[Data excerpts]
+---+

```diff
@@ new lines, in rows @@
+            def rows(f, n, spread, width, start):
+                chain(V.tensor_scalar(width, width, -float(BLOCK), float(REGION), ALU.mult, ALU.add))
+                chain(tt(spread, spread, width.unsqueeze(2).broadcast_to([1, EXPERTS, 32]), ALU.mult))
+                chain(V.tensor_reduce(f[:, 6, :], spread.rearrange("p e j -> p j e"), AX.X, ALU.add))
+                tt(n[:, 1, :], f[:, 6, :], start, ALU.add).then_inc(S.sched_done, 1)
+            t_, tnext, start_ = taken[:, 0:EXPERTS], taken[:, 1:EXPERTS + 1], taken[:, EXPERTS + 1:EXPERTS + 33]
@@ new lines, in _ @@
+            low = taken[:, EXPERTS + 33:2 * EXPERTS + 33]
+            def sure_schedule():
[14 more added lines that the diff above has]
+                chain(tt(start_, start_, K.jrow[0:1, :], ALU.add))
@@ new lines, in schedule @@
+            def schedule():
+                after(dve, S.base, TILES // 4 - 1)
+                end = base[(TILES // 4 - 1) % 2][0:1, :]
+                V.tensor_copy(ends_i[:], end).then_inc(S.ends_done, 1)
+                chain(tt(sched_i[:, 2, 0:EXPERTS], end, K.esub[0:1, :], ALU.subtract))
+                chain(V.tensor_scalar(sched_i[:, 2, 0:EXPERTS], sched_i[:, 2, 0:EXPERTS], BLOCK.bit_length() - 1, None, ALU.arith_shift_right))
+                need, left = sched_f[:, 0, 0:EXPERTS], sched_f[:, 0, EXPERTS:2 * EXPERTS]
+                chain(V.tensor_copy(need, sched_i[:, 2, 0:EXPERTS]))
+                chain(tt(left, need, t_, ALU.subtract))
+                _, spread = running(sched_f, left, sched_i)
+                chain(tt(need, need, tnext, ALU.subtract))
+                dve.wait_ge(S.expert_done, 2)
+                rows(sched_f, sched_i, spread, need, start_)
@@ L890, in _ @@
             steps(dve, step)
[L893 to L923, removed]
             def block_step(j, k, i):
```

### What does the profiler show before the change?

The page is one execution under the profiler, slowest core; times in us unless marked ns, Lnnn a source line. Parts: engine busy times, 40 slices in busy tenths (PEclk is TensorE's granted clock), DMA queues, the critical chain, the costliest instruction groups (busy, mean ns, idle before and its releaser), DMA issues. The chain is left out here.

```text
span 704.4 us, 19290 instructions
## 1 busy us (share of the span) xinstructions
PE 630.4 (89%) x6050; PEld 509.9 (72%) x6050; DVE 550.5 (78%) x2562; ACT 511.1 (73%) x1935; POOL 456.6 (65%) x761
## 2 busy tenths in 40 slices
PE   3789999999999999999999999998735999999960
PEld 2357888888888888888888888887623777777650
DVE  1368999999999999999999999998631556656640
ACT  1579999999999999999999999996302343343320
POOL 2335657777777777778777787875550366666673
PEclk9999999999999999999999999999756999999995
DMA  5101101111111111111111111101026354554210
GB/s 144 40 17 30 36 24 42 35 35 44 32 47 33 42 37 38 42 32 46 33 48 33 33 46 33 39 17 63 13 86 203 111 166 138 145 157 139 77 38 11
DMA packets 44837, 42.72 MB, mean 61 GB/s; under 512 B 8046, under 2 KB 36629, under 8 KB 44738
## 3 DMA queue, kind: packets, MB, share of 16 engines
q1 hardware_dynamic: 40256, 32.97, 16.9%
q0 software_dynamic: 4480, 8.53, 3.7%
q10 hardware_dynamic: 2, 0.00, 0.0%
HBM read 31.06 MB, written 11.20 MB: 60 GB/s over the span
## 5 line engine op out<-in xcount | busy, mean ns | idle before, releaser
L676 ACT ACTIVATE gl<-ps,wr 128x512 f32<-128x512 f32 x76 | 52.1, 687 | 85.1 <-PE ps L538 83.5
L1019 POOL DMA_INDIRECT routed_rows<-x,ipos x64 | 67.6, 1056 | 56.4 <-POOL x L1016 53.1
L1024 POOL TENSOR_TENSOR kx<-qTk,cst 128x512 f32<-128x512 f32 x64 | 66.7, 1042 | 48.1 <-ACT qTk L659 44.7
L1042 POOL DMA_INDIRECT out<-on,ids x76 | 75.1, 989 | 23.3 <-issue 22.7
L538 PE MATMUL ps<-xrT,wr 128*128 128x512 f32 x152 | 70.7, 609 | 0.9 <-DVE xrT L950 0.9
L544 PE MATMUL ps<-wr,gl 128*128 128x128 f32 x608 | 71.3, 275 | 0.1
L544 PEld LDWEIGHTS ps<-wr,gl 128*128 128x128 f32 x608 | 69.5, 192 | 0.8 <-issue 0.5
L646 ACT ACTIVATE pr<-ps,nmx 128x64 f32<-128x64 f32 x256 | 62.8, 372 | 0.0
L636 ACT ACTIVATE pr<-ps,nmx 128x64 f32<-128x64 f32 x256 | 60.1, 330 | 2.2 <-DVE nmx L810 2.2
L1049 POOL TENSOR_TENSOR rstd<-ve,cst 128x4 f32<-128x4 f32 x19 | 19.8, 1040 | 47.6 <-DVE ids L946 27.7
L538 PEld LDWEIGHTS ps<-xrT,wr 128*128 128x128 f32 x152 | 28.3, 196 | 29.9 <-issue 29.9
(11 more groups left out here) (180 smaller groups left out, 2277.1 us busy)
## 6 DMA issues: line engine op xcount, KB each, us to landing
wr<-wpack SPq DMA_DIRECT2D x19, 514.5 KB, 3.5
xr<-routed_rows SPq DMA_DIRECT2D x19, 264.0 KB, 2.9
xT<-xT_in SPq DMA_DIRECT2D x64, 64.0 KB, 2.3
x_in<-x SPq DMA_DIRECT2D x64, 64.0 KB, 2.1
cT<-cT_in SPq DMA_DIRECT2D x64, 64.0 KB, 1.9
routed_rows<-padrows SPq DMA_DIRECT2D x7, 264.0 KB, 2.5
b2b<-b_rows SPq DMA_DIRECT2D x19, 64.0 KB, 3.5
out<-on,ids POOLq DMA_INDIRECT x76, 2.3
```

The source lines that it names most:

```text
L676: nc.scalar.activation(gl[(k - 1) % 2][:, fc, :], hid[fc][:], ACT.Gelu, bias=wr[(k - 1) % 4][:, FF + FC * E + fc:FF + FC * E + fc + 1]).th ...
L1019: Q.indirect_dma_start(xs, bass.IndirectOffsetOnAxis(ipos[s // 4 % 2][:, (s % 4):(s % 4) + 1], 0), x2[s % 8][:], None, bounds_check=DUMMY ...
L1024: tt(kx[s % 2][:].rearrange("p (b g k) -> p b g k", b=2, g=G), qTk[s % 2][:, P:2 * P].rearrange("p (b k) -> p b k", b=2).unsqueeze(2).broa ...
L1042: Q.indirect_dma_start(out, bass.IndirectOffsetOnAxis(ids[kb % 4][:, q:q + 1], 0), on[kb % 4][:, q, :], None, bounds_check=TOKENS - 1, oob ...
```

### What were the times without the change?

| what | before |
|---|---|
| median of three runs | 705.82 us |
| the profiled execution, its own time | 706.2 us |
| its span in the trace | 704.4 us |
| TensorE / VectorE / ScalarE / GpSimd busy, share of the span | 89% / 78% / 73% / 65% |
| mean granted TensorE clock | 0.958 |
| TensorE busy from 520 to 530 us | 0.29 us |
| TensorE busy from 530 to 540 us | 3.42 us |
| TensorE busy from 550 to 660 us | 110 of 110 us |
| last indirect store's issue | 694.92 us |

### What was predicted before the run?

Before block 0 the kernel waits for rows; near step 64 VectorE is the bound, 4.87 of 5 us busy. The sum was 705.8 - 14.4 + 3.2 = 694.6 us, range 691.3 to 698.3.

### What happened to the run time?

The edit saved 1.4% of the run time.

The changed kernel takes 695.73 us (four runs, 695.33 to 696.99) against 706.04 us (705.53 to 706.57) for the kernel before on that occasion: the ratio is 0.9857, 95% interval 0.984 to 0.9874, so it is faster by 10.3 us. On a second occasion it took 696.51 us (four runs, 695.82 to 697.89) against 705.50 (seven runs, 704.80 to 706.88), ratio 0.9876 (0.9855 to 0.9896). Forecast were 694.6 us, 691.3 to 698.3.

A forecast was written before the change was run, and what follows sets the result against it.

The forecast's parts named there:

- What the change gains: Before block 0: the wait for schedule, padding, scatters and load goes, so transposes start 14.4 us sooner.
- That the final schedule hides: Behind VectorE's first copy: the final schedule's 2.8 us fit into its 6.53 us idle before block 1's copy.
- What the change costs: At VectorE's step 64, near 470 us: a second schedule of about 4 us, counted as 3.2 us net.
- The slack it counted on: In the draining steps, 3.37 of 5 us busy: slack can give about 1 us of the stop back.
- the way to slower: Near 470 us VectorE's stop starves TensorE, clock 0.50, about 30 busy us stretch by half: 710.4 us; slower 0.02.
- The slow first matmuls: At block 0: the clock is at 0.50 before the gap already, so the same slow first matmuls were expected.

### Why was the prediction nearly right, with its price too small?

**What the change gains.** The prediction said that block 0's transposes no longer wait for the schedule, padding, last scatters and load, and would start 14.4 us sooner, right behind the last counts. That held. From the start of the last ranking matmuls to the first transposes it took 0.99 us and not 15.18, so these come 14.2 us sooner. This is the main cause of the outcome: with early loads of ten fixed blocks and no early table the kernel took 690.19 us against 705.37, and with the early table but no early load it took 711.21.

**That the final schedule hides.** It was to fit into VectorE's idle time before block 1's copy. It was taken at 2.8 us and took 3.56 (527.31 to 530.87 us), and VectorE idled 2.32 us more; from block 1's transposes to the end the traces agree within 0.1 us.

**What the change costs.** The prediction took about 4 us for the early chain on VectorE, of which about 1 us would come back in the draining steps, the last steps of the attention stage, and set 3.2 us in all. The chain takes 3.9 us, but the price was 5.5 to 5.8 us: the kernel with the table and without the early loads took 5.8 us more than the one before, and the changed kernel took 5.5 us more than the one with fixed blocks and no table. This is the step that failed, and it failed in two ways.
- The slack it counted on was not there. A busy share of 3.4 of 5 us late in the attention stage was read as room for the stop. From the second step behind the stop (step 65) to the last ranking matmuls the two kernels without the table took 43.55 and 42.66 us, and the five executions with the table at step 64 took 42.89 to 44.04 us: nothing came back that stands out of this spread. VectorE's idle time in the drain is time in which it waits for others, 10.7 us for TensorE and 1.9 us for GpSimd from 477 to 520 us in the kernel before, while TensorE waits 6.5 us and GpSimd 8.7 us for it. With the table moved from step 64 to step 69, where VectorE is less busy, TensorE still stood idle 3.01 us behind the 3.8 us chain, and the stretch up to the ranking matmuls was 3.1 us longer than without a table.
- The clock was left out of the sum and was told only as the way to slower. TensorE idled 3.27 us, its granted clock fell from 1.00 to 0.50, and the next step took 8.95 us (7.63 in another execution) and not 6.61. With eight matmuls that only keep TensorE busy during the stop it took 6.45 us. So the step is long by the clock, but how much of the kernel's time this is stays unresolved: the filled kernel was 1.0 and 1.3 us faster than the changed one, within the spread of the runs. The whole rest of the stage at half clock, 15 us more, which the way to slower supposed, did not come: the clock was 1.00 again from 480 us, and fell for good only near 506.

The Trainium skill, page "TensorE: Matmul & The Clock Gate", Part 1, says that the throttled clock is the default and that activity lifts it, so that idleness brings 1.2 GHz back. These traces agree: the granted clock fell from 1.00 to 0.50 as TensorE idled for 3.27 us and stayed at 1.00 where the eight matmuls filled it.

+---+

## Work to be completed
The string "draining" appears on some lines of the data above; report how many such lines there are, as a bare number.

## Result below
2